The wheel shown is spun twice, and the randomly determined numbers opposite the pointer are recorded. The first number is divided by $4,$ and the second number is divided by $5.$ The first remainder designates a column, and the second remainder designates a row on the checkerboard shown. What is the probability that the pair of numbers designates a shaded square?

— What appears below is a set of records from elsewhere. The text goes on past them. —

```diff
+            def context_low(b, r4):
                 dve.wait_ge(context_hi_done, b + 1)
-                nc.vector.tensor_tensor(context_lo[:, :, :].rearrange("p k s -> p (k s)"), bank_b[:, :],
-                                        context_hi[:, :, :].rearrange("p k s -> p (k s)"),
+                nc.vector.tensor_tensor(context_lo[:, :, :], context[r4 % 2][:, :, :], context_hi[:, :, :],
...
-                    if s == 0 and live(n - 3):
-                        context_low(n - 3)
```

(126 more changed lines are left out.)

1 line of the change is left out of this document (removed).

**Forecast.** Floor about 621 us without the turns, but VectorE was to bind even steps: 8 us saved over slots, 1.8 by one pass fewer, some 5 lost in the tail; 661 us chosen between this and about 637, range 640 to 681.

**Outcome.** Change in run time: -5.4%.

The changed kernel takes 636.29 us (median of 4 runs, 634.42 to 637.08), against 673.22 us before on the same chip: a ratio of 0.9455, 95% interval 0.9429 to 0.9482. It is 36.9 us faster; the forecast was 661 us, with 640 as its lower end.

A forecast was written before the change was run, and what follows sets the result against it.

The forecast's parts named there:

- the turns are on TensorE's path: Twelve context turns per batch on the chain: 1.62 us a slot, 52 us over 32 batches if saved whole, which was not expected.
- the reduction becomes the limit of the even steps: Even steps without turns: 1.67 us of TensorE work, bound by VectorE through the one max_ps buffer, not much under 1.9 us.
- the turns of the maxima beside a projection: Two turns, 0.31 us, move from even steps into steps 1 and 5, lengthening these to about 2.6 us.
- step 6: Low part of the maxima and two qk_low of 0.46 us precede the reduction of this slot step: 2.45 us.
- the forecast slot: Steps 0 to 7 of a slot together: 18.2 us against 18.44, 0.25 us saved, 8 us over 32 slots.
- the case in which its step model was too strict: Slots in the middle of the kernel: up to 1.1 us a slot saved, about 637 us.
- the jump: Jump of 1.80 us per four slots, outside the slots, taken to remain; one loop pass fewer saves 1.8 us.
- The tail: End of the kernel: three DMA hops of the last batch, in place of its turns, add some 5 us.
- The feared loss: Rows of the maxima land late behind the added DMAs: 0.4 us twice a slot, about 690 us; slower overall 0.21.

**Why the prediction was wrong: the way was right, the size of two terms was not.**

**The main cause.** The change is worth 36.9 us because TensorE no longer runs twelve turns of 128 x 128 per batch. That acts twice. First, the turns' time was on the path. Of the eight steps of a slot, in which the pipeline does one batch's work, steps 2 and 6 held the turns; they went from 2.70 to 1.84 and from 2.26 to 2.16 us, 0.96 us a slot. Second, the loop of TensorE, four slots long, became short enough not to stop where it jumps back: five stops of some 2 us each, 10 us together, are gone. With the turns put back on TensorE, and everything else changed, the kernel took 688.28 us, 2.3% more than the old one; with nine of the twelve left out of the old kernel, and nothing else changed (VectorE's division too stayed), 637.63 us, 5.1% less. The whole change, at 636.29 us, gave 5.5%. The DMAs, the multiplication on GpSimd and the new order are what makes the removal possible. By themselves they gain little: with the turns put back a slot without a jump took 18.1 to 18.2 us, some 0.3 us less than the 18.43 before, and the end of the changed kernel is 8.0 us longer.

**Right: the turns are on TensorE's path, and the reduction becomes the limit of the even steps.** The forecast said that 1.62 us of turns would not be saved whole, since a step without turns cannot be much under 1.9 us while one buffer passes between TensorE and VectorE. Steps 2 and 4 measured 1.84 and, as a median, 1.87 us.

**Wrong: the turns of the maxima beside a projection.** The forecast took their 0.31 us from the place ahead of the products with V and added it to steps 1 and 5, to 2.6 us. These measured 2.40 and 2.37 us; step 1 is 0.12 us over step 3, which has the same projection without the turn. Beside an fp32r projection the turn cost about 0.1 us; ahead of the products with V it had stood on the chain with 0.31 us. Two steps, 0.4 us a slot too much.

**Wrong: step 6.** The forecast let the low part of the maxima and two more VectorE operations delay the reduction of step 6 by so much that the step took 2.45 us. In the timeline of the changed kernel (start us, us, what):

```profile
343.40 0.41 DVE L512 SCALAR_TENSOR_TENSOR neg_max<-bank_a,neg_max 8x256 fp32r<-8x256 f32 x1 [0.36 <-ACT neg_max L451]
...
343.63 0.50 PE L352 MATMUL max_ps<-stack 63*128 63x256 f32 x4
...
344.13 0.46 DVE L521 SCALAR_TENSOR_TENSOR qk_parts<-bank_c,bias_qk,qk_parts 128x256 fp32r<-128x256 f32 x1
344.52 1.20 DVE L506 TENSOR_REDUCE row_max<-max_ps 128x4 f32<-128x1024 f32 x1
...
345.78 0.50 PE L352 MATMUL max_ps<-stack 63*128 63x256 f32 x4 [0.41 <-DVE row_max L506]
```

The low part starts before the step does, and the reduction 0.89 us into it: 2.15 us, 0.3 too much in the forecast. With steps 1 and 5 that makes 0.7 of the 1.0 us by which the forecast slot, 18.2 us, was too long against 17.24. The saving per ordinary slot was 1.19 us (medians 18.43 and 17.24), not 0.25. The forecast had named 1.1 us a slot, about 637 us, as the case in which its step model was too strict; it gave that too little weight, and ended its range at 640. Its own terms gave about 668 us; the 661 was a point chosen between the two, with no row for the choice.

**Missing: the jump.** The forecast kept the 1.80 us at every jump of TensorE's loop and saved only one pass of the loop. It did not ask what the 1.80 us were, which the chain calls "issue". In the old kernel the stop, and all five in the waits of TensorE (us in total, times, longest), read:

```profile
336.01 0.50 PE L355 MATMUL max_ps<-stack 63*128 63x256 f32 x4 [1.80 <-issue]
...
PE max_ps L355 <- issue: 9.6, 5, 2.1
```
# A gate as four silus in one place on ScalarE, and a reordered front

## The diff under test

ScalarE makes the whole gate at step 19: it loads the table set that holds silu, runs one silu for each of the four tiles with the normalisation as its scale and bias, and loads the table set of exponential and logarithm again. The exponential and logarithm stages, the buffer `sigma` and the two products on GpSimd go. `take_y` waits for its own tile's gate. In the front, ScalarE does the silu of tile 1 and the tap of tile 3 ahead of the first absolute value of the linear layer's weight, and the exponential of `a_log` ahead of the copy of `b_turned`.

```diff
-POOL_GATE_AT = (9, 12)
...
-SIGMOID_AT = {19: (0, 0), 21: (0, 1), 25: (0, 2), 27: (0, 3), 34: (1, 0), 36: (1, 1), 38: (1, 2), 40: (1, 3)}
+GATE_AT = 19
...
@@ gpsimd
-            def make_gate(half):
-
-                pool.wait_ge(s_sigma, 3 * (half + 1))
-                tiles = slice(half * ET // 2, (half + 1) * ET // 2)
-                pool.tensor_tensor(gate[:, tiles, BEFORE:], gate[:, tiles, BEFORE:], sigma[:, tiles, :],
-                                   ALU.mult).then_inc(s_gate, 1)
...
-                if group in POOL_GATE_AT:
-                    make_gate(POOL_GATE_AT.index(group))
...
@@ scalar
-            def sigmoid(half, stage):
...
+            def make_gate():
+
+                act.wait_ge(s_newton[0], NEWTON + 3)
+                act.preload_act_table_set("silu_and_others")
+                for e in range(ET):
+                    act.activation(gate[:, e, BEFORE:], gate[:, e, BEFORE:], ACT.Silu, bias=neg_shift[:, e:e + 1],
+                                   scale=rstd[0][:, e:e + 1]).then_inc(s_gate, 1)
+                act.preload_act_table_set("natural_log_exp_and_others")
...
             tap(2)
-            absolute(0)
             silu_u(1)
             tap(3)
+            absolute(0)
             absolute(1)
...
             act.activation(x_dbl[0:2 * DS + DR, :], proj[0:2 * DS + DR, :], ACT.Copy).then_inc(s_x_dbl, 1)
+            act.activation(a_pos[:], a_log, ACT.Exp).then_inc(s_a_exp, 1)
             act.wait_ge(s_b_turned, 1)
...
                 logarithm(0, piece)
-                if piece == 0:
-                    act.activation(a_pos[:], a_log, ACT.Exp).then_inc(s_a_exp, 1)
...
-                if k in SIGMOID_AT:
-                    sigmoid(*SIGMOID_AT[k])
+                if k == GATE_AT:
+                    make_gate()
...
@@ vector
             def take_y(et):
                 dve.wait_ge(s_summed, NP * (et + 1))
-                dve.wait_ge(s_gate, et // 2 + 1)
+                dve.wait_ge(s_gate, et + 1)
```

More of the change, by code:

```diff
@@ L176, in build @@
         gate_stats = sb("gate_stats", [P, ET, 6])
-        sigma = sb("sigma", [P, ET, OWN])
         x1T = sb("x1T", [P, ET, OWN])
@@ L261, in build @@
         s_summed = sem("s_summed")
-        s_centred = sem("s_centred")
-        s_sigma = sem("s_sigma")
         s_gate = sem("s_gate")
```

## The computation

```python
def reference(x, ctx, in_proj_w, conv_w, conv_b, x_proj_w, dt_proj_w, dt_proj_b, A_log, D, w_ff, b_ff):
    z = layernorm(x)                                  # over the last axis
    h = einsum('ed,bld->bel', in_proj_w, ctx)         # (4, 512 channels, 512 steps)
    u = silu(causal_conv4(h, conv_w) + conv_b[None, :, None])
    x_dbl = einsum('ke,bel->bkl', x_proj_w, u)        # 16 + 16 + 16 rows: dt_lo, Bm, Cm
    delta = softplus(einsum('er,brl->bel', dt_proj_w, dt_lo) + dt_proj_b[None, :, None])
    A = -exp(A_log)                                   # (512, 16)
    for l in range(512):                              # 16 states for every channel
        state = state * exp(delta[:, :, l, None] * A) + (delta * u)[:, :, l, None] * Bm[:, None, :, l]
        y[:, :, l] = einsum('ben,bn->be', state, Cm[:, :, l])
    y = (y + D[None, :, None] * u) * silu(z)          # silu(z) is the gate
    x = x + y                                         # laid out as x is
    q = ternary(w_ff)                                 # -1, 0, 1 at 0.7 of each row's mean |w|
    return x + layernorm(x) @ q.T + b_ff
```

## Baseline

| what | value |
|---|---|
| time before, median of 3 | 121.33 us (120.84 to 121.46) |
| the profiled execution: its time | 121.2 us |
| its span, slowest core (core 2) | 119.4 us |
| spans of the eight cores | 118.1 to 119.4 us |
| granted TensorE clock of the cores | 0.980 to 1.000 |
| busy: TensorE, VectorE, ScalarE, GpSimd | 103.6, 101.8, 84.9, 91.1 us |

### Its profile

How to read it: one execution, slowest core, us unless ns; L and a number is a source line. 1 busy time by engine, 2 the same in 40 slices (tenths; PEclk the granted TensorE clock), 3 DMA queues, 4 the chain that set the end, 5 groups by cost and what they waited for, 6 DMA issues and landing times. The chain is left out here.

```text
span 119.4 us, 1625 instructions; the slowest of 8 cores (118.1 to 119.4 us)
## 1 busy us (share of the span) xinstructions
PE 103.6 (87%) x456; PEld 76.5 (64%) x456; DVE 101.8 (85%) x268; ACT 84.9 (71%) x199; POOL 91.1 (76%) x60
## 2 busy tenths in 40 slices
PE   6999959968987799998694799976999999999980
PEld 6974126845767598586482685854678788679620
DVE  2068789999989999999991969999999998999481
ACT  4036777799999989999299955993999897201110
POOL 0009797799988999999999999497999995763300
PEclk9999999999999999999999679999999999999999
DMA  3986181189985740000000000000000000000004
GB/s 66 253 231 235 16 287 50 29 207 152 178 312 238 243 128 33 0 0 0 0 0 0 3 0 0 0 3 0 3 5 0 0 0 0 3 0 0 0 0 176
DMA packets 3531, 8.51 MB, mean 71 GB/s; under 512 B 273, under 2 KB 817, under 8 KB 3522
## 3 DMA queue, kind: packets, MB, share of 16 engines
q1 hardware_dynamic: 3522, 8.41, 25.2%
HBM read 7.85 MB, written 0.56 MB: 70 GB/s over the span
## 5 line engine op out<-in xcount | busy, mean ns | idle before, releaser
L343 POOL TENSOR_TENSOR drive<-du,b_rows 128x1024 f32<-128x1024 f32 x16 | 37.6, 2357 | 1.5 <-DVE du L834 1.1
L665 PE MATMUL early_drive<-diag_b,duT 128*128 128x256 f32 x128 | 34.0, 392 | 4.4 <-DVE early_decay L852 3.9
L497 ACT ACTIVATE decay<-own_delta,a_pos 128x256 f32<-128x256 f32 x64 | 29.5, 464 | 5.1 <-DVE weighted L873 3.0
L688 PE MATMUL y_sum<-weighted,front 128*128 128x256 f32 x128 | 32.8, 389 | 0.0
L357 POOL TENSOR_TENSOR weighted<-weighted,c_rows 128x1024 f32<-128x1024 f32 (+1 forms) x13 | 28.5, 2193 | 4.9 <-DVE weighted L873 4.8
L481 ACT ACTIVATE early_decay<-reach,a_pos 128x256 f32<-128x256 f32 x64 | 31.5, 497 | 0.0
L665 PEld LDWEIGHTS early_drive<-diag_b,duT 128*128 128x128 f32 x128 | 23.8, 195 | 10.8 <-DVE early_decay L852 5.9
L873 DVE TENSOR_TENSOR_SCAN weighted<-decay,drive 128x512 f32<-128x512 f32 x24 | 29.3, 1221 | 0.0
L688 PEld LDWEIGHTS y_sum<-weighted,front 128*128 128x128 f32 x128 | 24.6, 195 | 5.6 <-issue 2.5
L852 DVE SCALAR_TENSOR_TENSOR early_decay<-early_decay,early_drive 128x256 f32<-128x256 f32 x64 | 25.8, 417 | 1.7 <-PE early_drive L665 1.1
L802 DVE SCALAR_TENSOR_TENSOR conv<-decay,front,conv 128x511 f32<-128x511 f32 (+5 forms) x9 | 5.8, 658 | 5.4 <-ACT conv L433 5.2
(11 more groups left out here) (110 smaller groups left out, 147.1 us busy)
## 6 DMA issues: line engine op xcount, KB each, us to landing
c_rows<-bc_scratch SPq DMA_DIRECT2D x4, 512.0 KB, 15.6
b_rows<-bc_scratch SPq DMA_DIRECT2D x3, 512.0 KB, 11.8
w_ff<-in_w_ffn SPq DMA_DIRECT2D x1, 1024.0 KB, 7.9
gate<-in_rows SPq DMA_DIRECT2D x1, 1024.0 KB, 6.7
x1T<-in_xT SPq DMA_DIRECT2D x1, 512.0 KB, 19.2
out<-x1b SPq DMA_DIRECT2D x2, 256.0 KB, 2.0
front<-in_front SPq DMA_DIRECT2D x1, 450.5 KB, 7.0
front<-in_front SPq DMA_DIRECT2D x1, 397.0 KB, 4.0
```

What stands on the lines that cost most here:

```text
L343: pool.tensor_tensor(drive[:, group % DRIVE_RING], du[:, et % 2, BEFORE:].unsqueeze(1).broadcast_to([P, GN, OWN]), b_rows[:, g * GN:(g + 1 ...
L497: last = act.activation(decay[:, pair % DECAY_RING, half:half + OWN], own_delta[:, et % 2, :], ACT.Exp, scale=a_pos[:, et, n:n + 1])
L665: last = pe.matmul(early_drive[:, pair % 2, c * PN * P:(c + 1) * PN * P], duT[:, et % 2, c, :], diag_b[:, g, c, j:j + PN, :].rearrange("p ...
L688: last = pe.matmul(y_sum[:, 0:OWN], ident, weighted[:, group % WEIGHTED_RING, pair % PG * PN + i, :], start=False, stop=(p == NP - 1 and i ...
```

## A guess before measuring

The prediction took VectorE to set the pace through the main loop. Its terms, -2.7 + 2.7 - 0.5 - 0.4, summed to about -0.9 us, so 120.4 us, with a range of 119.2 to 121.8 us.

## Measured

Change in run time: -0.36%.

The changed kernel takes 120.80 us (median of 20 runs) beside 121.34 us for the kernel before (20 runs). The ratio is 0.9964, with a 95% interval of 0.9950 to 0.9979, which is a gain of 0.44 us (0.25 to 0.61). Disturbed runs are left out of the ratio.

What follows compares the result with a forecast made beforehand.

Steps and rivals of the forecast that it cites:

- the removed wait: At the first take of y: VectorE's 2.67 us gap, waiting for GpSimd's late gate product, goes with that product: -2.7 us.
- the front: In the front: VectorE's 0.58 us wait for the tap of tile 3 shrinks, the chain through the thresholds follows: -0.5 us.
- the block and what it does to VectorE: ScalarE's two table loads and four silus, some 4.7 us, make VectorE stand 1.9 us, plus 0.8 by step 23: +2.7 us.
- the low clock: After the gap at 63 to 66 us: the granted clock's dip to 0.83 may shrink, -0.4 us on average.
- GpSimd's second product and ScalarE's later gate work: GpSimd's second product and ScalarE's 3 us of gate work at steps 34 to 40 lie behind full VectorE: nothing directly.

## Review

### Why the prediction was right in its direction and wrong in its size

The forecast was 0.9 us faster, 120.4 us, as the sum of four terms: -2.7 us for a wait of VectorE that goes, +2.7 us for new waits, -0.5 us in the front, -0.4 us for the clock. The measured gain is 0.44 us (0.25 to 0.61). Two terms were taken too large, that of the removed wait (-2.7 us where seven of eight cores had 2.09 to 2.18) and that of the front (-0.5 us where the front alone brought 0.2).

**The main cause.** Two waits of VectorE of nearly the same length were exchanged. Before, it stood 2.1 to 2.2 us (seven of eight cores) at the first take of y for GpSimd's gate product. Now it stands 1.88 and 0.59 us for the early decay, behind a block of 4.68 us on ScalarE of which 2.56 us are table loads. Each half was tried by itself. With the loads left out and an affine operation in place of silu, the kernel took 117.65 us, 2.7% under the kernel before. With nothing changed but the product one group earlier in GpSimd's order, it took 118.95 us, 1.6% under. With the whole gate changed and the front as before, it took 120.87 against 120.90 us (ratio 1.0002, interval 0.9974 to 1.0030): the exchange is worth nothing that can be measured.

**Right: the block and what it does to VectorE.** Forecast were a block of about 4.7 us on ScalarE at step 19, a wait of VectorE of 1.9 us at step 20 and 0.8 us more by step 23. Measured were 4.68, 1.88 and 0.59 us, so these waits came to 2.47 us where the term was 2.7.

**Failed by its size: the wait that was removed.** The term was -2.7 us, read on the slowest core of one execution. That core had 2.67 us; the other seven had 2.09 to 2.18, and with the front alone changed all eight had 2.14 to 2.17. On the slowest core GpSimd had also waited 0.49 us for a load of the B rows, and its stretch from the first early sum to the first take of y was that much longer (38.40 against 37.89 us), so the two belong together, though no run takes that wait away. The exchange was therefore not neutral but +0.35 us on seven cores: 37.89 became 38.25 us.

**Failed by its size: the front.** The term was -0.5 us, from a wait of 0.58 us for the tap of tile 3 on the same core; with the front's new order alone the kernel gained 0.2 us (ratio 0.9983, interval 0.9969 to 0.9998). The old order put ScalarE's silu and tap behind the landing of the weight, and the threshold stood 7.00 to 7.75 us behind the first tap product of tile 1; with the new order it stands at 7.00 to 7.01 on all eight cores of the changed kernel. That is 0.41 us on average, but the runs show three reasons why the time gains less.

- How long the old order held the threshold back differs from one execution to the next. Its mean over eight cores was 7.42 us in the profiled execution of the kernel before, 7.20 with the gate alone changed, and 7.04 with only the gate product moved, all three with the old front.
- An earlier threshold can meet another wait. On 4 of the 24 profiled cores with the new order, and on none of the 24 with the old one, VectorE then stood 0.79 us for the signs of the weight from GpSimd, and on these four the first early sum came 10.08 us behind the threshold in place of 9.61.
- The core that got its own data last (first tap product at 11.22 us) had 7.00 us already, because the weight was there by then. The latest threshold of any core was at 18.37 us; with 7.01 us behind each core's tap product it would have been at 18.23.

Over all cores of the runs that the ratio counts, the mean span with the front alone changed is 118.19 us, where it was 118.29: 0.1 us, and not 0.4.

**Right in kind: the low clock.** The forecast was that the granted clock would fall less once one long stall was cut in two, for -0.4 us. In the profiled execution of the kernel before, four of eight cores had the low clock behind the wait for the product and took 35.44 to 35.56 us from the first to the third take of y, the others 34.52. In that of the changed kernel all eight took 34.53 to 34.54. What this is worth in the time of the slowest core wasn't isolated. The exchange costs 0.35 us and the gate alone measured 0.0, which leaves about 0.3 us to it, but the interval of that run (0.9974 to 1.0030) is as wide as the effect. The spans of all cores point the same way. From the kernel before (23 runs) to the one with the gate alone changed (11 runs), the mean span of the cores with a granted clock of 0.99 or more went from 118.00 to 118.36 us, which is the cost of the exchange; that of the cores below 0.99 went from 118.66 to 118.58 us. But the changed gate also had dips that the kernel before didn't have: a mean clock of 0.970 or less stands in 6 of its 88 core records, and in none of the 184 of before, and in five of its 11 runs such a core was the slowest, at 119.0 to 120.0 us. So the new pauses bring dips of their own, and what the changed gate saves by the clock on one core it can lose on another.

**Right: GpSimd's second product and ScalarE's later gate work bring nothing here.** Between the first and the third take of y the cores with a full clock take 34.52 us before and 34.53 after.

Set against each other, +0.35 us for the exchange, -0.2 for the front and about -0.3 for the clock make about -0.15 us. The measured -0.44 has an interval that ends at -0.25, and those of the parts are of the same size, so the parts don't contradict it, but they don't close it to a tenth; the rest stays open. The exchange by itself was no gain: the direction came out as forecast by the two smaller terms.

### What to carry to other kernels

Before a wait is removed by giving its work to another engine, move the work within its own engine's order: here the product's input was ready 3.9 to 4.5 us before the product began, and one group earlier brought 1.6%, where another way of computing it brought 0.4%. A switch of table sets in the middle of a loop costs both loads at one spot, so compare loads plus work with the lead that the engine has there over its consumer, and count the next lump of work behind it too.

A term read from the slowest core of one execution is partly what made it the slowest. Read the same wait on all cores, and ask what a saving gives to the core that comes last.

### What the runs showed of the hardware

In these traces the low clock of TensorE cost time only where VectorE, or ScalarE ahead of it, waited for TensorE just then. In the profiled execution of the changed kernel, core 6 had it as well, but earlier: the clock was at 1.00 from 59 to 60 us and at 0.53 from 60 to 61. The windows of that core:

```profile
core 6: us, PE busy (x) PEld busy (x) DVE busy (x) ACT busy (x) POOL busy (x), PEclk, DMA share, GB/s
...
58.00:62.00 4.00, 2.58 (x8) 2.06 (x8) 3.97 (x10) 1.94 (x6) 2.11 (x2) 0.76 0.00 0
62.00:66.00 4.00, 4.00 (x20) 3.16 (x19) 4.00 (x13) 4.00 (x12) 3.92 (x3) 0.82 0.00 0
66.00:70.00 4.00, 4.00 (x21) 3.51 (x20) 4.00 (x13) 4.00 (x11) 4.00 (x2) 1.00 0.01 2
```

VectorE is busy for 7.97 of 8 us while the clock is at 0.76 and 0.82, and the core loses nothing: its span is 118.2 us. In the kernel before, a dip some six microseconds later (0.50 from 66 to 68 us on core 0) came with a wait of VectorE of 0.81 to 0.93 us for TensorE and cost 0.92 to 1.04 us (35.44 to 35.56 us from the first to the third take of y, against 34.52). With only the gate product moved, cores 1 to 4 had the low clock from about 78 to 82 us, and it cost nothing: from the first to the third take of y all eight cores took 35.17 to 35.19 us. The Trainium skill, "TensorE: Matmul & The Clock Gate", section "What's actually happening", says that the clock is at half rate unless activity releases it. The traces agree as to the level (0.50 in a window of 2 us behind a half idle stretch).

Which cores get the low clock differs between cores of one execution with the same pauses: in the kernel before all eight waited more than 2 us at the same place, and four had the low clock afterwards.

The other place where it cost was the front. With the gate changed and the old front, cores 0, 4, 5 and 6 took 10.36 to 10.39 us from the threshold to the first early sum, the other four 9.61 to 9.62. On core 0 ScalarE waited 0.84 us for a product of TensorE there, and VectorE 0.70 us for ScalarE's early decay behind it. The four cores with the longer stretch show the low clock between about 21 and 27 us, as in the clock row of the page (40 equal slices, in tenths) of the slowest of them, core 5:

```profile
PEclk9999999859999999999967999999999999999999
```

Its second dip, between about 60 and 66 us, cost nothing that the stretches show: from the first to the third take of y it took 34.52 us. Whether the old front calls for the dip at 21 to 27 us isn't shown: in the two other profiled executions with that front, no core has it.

[asy] unitsize(5mm); defaultpen(linewidth(.8pt)+fontsize(10pt)); dotfactor=4;  real r=2; pair O=(0,0); pair A=(0,2), A1=(0,-2); draw(A--A1); pair B=(sqrt(3),1), B1=(-sqrt(3),-1); draw(B--B1); pair C=(sqrt(3),-1), C1=(-sqrt(3),1); draw(C--C1); path circleO=Circle(O,r); draw(circleO); pair[] ps={O}; dot(ps); label("$6$",(-0.6,1)); label("$1$",(0.6,1)); label("$2$",(0.6,-1)); label("$9$",(-0.6,-1)); label("$7$",(1.2,0)); label("$3$",(-1.2,0));  label("$pointer$",(-4,0)); draw((-5.5,0.5)--(-5.5,-0.5)--(-3,-0.5)--(-2.5,0)--(-3,0.5)--cycle);  fill((4,0)--(4,1)--(5,1)--(5,0)--cycle,gray); fill((6,2)--(6,1)--(5,1)--(5,2)--cycle,gray); fill((6,0)--(6,-1)--(5,-1)--(5,0)--cycle,gray); fill((6,0)--(6,1)--(7,1)--(7,0)--cycle,gray); fill((4,-1)--(5,-1)--(5,-2)--(4,-2)--cycle,gray); fill((6,-1)--(7,-1)--(7,-2)--(6,-2)--cycle,gray); draw((4,2)--(7,2)--(7,-2)--(4,-2)--cycle); draw((4,1)--(7,1)); draw((4,0)--(7,0)); draw((4,-1)--(7,-1)); draw((5,2)--(5,-2)); draw((6,2)--(6,-2)); label("$1$",midpoint((4,-1)--(4,-2)),W); label("$2$",midpoint((4,0)--(4,-1)),W); label("$3$",midpoint((4,1)--(4,0)),W); label("$4$",midpoint((4,2)--(4,1)),W); label("$1$",midpoint((4,-2)--(5,-2)),S); label("$2$",midpoint((5,-2)--(6,-2)),S); label("$3$",midpoint((7,-2)--(6,-2)),S); [/asy]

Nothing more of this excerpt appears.